If it outputs TLS 1.2 then it means your server does negotiate TLS 1.2 and the problem is with our library. If you get any other results it means the issue is with the server and not the library and you can show this to your host provider to convince them that they need to run an upgrade.

[brandur]

Hi there,

So first of all, we've been seeing a few hard-to-debug problems on older versions of PHP/libcurl/OpenSSL. We'll try to help however we can here, but it's worth saying in advance: likely the easiest path by far here is going to be just to upgrade to a newer line of PHP.
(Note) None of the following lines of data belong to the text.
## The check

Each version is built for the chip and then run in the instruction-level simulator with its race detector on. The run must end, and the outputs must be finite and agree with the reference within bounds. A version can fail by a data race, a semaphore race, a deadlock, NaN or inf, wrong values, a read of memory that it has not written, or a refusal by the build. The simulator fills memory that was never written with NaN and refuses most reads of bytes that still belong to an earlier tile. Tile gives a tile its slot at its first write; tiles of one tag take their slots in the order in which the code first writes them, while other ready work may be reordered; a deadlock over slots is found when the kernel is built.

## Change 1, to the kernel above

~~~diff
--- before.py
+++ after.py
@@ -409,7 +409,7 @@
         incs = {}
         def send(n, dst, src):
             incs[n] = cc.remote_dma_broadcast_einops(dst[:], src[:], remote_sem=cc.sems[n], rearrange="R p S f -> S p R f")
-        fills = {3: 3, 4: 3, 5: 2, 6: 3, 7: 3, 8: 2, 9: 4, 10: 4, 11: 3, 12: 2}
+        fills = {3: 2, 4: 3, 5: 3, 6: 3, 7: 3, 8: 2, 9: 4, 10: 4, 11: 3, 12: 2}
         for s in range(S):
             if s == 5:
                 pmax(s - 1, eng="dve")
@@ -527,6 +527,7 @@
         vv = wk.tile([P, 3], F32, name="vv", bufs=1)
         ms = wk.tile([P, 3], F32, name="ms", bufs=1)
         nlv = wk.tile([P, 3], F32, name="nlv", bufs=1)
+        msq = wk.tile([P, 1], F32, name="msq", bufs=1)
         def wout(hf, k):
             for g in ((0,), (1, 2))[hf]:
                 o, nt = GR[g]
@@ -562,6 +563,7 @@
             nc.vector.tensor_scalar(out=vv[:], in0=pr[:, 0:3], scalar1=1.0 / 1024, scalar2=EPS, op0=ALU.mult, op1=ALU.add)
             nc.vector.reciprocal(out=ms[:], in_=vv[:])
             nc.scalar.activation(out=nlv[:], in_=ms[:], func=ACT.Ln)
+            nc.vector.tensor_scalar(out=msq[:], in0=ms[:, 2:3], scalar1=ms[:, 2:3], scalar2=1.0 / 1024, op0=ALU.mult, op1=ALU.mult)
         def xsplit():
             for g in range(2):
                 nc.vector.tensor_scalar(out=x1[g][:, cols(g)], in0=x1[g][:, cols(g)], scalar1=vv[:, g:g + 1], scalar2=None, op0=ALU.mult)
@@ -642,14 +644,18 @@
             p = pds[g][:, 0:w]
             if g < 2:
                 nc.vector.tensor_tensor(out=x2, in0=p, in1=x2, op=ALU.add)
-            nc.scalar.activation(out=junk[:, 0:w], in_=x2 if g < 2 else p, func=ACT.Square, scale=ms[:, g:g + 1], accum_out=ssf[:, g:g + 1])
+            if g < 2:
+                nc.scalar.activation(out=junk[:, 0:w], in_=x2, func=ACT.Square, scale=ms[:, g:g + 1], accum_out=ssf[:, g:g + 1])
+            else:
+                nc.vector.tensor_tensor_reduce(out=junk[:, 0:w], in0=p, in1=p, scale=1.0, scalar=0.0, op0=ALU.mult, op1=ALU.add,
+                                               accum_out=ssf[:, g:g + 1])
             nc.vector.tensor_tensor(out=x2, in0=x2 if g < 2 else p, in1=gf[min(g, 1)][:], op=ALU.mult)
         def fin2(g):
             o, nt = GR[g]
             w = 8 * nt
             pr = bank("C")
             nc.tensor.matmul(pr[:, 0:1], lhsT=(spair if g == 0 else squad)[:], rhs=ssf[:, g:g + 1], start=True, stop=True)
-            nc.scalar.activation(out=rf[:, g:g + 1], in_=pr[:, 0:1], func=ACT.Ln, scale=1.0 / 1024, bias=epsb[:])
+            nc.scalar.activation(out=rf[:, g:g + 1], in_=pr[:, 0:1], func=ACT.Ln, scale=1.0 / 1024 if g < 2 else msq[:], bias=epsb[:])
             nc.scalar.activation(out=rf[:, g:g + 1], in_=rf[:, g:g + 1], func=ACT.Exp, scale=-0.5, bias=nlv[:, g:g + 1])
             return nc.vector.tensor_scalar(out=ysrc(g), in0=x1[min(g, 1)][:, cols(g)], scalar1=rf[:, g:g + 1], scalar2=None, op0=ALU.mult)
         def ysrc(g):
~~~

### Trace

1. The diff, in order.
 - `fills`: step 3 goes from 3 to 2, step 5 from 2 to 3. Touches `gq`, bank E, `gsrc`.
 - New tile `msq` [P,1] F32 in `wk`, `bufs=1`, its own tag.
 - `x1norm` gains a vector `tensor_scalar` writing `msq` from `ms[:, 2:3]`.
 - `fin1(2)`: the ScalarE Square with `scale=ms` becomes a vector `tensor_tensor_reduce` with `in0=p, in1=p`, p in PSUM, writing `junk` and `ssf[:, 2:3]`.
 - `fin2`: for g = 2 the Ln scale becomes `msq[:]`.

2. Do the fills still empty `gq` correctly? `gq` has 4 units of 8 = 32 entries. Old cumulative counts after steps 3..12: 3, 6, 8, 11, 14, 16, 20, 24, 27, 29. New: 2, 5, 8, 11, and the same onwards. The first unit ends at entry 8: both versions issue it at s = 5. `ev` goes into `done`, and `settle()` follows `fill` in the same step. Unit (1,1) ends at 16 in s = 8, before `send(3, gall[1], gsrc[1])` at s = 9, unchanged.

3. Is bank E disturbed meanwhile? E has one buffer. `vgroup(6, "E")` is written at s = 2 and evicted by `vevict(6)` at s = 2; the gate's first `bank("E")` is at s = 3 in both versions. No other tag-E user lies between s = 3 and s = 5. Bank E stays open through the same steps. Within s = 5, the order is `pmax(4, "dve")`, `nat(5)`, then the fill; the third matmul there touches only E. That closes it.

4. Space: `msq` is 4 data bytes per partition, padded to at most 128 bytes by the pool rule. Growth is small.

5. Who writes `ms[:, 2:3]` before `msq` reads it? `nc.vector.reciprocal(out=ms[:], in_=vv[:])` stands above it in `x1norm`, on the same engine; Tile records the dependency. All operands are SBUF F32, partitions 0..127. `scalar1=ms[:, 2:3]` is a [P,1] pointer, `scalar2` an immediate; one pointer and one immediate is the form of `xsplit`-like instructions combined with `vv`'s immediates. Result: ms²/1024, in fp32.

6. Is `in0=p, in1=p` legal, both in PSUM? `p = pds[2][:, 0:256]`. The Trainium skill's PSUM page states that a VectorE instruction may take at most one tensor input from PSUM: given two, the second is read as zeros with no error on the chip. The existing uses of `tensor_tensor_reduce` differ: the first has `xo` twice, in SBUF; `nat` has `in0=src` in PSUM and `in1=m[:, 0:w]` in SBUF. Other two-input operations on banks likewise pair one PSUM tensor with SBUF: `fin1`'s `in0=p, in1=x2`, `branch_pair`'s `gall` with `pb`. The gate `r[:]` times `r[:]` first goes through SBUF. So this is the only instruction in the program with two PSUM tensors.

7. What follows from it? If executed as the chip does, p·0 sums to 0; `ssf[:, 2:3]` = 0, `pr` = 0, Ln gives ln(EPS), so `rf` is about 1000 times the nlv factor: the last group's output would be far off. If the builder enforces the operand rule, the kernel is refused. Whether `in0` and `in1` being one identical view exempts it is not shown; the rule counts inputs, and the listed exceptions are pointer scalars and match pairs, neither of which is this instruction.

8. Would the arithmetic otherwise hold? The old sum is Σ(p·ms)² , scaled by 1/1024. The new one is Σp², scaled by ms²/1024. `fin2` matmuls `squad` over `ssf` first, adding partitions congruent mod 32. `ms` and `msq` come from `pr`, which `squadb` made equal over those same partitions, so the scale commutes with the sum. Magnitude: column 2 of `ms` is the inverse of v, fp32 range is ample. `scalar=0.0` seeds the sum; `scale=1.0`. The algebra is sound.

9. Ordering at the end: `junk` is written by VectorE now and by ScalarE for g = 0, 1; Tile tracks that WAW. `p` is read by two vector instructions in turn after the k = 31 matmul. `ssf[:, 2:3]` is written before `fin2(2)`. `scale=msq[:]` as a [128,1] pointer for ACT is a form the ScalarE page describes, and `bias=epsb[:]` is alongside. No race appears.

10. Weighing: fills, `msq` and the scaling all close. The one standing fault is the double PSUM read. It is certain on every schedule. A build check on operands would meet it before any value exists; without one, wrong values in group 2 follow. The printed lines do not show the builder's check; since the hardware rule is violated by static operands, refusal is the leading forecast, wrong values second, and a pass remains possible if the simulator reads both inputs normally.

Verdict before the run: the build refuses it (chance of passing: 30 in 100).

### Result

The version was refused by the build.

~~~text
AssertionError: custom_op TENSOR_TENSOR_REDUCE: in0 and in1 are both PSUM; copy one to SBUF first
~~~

Just out of curiosity, we have another problem that doesn't look too dissimilar that was reported recently. Would you mind applying the following patch to your stripe-php and seeing if it fixes the problem for you?
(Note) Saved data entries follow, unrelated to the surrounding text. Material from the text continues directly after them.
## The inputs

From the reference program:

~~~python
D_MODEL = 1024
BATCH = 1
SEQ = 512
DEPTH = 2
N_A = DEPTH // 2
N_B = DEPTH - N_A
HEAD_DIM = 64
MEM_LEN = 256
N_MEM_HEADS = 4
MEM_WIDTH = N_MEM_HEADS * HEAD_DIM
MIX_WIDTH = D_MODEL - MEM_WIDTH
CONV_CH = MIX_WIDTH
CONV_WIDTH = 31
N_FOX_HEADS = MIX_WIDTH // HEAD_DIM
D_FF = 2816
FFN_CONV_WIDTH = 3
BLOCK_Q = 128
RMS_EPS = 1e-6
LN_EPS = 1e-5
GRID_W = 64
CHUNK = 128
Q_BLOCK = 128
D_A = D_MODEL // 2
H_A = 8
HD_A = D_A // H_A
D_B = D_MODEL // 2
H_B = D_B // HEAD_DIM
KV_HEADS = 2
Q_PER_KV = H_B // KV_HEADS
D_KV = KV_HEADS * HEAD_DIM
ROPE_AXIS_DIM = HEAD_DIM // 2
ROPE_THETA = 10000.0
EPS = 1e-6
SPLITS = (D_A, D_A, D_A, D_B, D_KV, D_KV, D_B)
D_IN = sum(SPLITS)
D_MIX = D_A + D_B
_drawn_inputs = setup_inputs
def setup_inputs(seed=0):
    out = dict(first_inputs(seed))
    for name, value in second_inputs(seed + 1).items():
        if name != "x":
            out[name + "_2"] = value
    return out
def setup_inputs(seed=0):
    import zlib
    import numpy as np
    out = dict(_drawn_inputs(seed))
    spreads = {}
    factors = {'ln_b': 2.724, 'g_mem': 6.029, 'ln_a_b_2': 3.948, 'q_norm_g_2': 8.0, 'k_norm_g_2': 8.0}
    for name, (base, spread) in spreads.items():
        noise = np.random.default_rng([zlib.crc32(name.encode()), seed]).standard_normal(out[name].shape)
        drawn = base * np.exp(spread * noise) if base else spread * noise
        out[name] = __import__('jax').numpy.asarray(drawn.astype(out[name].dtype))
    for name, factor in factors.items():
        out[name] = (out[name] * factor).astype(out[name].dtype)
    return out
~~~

diff --git a/lib/HttpClient/CurlClient.php b/lib/HttpClient/CurlClient.php
index a8c8877..d42f9c0 100644
--- a/lib/HttpClient/CurlClient.php
+++ b/lib/HttpClient/CurlClient.php
@@ -151,37 +151,7 @@ class CurlClient implements ClientInterface
             $opts[CURLOPT_SSL_VERIFYPEER] = false;
         }

-        // @codingStandardsIgnoreStart
-        // PSR2 requires all constants be upper case. Sadly, the CURL_SSLVERSION
-        // constants to not abide by those rules.
-        //
-        // Explicitly set a TLS version for cURL to use now that we're starting
-        // to block 1.0 and 1.1 requests.
-        //
-        // If users are on OpenSSL >= 1.0.1, we know that they support TLS 1.2,
-        // so set that explicitly because on some older Linux distros, clients may
-        // default to TLS 1.0 even when they have TLS 1.2 available.
-        //
-        // For users on much older versions of OpenSSL, set a valid range of
-        // TLS 1.0 to 1.2 (CURL_SSLVERSION_TLSv1). Note that this may result in
-        // their requests being blocked unless they're specially flagged into
-        // being able to use an old TLS version.
-        //
-        // Note: The int on the right is pulled from the source of OpenSSL 1.0.1a.
-        if (OPENSSL_VERSION_NUMBER >= 0x1000100f) {
-            if (!defined('CURL_SSLVERSION_TLSv1_2')) {
-                // Note the value 6 comes from its position in the enum that
-                // defines it in cURL's source code.
-                define('CURL_SSLVERSION_TLSv1_2', 6); // constant not defined in PHP < 5.5
-            }
-            $opts[CURLOPT_SSLVERSION] = CURL_SSLVERSION_TLSv1_2;
-        } else {
-            if (!defined('CURL_SSLVERSION_TLSv1')) {
-                define('CURL_SSLVERSION_TLSv1', 1); // constant not defined in PHP < 5.5
-            }
-            $opts[CURLOPT_SSLVERSION] = CURL_SSLVERSION_TLSv1;
-        }
-        // @codingStandardsIgnoreEnd
+        $opts[CURLOPT_SSLVERSION] = CURL_SSLVERSION_TLSv1;

         curl_setopt_array($curl, $opts);
         $rbody = curl_exec($curl);

[brandur]

Oh and oops — I didn't refresh this page before responding, please try @remistr's script first :)

[robertkent87]

Thanks for the suggestions. Fortunately my hosting provider has made some updates and restarted apache and it all seems to be working fine so it's not an issue with the library.

Thanks for the quick response.

[brandur]

@robertkent87 Awesome to hear. Thanks for checking back in.